Eine Welt ohne Hunger ist keine Utopie!
Schon heute könnten alle Menschen auf der Welt satt werden, da genügend Nahrung für alle vorhanden ist. Gleichberechtigten Zugang zu Nahrungsmitteln und Ressourcen wie Wasser und Land zu schaffen, ist deshalb Ziel von Oxfams Kampagne „Mahlzeit!“ (englisch: GROW).
Menschen in mehr als 40 Ländern auf der Nord- und der Südhalbkugel beteiligen sich mit Aktionen und Initiativen an der internationalen Kampagne – zahlreiche dieser Menschen sind direkt von Problemen wie steigenden Nahrungsmittelpreisen oder den Folgen des Klimawandels betroffen. Viele von Oxfams Partnerorganisationen haben sich im Rahmen der Kampagne „Mahlzeit!“ vernetzt und können so ihre Anliegen noch wirkungsvoller vertreten.
Für Oxfam Deutschland stand 2012 eine Eindämmung der Spekulation mit Nahrungsmitteln im Fokus der Kampagne „Mahlzeit!“. Die Regulierung der Finanzmärkte ist ein wichtiges globales Thema, denn um ihre Ernährung zu sichern, müssen Menschen Nahrungsmittel zu erschwinglichen Preisen kaufen können und gleichzeitig ein angemessenes Entgelt für ihre Arbeit bekommen.
Damit Familien sich von den Erträgen ihrer Felder und Gärten ernähren können, unterstützen wir sie mit konkreten Projekten bei einer nachhaltigen Landwirtschaft. Wichtige Maßnahmen sind beispielsweise die Sicherung der Bewässerung in Dürrezeiten, der Schutz natürlicher Ressourcen oder die Einführung von Saatgut, das an die veränderten klimatischen Bedingungen angepasst ist.

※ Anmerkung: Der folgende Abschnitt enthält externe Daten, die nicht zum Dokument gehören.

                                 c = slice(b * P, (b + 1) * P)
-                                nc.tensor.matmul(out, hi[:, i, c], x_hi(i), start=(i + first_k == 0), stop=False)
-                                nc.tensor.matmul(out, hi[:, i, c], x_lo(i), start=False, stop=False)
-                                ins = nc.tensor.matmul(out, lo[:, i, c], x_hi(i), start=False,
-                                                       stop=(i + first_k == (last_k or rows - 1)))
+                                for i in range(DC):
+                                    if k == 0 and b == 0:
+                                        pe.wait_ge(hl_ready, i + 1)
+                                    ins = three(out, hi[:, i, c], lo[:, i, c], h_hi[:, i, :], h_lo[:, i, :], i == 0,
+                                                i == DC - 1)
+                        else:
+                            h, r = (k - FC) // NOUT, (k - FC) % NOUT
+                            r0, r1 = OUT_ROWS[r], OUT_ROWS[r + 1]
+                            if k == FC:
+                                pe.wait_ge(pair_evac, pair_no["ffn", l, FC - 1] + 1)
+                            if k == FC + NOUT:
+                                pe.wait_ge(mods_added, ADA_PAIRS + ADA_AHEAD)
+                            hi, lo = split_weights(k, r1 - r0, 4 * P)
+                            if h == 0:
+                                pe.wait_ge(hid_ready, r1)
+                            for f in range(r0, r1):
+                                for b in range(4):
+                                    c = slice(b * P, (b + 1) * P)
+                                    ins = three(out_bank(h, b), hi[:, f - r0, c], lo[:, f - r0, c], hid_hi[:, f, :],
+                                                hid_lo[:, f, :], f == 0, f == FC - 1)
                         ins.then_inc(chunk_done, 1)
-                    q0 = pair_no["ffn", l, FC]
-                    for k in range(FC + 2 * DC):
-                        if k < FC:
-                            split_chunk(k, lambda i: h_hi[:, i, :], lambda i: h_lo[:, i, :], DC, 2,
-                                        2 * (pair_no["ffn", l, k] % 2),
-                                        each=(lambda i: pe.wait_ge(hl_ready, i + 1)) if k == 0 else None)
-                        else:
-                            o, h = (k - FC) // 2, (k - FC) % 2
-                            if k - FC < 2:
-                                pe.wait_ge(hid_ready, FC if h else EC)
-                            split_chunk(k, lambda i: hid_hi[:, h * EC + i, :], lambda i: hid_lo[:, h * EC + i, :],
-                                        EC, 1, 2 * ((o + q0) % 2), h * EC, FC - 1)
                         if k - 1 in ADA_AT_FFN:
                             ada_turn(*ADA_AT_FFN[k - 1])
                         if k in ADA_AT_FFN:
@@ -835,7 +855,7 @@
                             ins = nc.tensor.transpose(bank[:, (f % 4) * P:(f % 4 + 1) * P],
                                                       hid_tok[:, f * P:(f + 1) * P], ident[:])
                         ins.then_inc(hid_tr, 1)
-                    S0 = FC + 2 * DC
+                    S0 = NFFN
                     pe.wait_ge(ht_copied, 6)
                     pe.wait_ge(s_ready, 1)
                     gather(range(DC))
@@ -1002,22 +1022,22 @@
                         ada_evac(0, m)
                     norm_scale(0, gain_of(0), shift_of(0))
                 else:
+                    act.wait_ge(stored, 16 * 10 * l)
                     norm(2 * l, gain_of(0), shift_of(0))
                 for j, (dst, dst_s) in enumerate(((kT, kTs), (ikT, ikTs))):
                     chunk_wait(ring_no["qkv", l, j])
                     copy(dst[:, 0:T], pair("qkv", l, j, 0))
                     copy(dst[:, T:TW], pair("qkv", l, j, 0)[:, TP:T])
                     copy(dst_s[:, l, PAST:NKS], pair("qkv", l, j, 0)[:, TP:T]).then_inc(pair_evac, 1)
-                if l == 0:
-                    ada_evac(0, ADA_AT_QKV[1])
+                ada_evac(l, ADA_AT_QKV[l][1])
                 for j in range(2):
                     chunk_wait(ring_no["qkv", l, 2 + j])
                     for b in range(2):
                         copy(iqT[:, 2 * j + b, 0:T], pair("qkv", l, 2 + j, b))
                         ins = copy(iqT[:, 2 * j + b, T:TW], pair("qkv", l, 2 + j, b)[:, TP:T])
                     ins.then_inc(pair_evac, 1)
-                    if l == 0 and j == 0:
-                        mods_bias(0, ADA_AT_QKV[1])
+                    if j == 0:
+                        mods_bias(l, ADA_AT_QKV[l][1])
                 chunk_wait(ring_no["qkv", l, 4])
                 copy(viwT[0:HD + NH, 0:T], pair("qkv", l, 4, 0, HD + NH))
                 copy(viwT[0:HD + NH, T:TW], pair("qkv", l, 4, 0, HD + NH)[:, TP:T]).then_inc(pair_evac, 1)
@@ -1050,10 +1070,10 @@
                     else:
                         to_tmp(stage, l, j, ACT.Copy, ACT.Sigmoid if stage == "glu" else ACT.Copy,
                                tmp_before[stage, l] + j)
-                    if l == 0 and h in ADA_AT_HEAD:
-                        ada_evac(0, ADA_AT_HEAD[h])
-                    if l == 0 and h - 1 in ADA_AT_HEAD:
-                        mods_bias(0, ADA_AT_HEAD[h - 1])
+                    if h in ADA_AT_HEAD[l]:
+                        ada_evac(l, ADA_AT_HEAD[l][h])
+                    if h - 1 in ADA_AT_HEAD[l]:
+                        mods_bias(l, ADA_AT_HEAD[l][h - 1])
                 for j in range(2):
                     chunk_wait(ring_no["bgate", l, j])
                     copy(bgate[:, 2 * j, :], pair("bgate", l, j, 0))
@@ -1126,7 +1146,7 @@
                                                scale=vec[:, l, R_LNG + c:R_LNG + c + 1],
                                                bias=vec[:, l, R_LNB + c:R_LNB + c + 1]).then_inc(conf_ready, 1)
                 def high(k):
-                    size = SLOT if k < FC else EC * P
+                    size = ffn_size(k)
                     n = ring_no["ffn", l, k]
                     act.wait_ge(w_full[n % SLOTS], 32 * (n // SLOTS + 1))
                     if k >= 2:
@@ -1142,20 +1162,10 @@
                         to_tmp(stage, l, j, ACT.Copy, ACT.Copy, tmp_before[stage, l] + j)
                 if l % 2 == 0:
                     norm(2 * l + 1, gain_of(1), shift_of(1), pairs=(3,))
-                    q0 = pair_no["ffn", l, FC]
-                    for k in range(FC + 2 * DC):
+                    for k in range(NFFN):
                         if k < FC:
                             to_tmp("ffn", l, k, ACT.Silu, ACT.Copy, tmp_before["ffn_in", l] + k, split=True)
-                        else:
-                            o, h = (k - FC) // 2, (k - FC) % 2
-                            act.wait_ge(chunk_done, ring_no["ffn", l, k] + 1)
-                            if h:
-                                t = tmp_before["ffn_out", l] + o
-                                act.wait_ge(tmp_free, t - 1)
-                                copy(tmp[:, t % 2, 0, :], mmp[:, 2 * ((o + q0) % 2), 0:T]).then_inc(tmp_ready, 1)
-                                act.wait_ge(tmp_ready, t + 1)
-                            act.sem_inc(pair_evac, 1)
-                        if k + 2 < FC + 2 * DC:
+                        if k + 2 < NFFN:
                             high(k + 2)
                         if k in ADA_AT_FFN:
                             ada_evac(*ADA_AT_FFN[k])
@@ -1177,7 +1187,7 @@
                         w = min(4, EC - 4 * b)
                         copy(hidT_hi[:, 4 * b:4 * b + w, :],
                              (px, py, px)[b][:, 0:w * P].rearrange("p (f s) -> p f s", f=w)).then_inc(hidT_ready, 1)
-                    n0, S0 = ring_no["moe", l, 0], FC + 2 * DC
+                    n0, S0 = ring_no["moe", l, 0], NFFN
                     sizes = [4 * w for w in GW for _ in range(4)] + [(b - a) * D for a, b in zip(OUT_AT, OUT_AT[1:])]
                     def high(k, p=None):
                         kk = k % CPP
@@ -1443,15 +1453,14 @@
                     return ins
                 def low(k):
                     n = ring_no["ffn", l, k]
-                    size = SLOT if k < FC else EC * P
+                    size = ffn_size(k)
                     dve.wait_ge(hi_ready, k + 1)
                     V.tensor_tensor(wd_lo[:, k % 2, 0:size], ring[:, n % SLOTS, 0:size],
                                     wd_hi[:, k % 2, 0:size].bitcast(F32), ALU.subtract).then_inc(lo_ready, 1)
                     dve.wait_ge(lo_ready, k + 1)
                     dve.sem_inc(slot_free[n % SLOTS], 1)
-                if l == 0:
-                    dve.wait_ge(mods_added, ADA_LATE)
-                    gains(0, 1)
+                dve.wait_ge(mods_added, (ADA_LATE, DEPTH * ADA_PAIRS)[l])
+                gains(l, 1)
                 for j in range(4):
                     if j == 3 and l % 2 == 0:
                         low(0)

„Mahlzeit!“-Kampagne: Mit Essen spielt man nicht!
AnzeigenHunger ist kein isoliertes Problem armer Länder. 2012 setzte Oxfam Deutschland sich intensiv mit Spekulationen auf Nahrungsmittelpreise auseinander. Unsere Recherchen ergaben, dass solche Börsengeschäfte Preisschwankungen auslösen können. Während die einen so Profite machen, können Menschen in anderen Teilen der Welt sich ihr Essen nicht mehr leisten.
Über die verheerenden Auswirkungen der Nahrungsmittelspekulation klärten wir öffentlich auf und brachten so fünf deutsche und österreichische Banken zum Ausstieg aus dem Geschäft mit dem Hunger. Mit der Allianz und der Deutschen Bank zeigten sich die Hauptakteure allerdings uneinsichtig.
Gemeinsam mit weiteren Organisationen forderten wir deshalb von Finanzminister Schäuble eine stärkere Regulierung des Terminhandels mit Nahrungsmitteln, wirksame Kontrollen und mehr Transparenz an den Rohstoffbörsen. 240.000 Menschen unterschrieben unseren Aufruf, den wir im März 2013 an das Bundesfinanzministerium übergaben.
Mehr als 30.000 Unterschriften sammelten allein die ehrenamtlichen Mitarbeiter/innen in den Oxfam Shops. Auch rund 10.000 Besucher/innen des Münchener Tollwood-Festivals unterschrieben den Appell. Viele von ihnen informierten sich in Oxfams „Mahlzeit!“-Ausstellung, die seit Januar 2012 in verschiedenen deutschen Städten gezeigt wird, über die Kampagne.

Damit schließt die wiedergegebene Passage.